:: MATERIAL FOR THE TASK
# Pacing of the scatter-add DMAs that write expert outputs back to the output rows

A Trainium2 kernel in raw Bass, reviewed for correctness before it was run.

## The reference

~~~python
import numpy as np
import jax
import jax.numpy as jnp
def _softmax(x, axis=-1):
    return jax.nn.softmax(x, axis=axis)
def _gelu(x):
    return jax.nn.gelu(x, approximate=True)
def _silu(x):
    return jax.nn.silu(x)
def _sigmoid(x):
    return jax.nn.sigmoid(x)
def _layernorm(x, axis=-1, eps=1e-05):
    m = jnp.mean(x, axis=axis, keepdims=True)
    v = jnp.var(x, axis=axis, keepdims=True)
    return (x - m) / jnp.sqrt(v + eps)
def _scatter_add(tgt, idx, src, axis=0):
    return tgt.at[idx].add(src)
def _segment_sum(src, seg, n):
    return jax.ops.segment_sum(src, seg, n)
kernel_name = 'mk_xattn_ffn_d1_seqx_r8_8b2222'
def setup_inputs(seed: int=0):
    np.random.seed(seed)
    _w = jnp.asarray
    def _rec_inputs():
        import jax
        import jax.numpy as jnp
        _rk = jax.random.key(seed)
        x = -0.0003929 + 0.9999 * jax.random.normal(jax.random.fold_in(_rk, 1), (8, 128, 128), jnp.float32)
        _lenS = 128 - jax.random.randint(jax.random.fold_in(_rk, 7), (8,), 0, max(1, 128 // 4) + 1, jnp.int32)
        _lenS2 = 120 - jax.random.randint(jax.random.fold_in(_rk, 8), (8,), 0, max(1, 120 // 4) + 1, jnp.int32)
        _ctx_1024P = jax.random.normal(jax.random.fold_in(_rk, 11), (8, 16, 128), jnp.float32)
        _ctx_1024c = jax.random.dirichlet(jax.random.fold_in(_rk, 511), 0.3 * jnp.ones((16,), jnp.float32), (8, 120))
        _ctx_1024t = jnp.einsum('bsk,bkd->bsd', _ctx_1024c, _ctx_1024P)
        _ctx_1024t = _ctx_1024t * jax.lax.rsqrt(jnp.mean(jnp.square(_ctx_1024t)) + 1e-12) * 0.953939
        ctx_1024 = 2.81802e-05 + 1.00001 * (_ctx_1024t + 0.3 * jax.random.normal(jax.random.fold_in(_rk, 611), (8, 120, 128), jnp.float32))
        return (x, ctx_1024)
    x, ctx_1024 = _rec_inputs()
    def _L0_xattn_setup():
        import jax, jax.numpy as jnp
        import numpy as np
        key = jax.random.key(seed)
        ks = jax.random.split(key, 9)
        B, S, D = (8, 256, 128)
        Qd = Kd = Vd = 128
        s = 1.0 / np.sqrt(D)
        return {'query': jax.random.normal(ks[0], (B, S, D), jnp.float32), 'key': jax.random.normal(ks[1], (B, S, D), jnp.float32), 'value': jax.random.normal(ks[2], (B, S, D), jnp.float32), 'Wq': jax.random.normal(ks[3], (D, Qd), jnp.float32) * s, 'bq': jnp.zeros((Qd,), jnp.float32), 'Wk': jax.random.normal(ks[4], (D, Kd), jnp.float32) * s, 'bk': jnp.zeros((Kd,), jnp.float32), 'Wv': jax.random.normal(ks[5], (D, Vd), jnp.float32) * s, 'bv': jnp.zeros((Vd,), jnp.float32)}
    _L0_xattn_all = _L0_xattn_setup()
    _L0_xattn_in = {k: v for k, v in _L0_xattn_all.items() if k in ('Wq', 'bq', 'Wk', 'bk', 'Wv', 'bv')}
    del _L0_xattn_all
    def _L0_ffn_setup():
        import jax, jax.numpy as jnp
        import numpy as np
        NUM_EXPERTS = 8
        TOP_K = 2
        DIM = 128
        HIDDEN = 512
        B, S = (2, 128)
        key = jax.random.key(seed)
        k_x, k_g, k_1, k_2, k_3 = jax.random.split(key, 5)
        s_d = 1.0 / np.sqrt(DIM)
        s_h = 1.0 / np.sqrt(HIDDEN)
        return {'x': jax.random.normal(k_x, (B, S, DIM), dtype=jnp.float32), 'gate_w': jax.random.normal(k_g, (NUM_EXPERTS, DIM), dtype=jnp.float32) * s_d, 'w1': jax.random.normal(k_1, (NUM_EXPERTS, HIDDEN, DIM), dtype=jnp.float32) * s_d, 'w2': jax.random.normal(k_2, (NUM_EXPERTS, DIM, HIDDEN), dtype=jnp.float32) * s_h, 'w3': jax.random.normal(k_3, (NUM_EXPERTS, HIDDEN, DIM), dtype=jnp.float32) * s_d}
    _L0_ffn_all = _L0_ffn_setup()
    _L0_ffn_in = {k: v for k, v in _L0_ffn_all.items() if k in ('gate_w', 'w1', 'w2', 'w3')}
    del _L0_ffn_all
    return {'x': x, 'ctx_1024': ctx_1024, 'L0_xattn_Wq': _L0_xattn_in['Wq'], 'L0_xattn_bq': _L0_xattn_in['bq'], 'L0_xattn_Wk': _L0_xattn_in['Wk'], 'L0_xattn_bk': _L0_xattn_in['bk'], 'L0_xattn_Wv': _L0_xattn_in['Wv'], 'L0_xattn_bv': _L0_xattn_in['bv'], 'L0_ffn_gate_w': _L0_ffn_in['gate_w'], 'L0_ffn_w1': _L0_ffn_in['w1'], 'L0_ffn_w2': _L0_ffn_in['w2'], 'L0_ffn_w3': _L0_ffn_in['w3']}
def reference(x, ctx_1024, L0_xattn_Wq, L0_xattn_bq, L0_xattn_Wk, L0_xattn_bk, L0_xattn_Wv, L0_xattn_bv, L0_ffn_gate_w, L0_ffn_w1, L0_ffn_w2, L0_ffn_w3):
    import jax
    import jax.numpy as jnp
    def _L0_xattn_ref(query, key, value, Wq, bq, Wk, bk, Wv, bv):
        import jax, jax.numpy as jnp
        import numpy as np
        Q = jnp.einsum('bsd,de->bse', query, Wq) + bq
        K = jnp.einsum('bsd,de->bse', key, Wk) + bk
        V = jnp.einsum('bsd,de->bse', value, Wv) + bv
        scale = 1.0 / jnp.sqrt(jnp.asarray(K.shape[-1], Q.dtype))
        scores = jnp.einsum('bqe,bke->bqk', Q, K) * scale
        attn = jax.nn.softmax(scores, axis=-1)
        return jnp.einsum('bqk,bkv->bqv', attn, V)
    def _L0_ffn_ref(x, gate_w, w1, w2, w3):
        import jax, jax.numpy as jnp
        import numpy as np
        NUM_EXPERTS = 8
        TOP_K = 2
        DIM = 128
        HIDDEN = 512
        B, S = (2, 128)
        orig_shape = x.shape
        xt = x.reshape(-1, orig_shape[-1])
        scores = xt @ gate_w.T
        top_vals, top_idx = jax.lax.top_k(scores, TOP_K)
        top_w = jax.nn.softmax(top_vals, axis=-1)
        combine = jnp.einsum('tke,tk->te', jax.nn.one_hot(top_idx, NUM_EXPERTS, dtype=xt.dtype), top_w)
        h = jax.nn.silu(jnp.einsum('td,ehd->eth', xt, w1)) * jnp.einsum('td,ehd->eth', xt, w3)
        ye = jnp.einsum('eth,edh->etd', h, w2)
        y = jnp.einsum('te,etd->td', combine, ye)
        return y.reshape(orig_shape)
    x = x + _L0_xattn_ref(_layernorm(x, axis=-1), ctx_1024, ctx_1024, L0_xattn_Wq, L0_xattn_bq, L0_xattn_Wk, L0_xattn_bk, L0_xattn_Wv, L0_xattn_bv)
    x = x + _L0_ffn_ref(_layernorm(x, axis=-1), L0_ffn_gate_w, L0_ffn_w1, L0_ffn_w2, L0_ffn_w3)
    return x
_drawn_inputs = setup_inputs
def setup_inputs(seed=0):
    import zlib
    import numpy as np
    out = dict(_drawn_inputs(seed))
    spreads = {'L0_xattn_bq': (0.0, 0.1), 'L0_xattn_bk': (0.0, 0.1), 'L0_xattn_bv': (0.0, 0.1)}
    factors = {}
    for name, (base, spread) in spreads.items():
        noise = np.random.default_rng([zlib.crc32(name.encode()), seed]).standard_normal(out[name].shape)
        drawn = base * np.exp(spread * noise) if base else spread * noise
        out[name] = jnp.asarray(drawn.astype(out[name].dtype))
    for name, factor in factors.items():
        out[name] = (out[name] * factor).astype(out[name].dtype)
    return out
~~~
::::
## WHAT TO WORK ON
Copy, from the lines above, each one that holds "spreads".

## ANSWER SPACE
    spreads = {'L0_xattn_bq': (0.0, 0.1), 'L0_xattn_bk': (0.0, 0.1), 'L0_xattn_bv': (0.0, 0.1)}
    for name, (base, spread) in spreads.items():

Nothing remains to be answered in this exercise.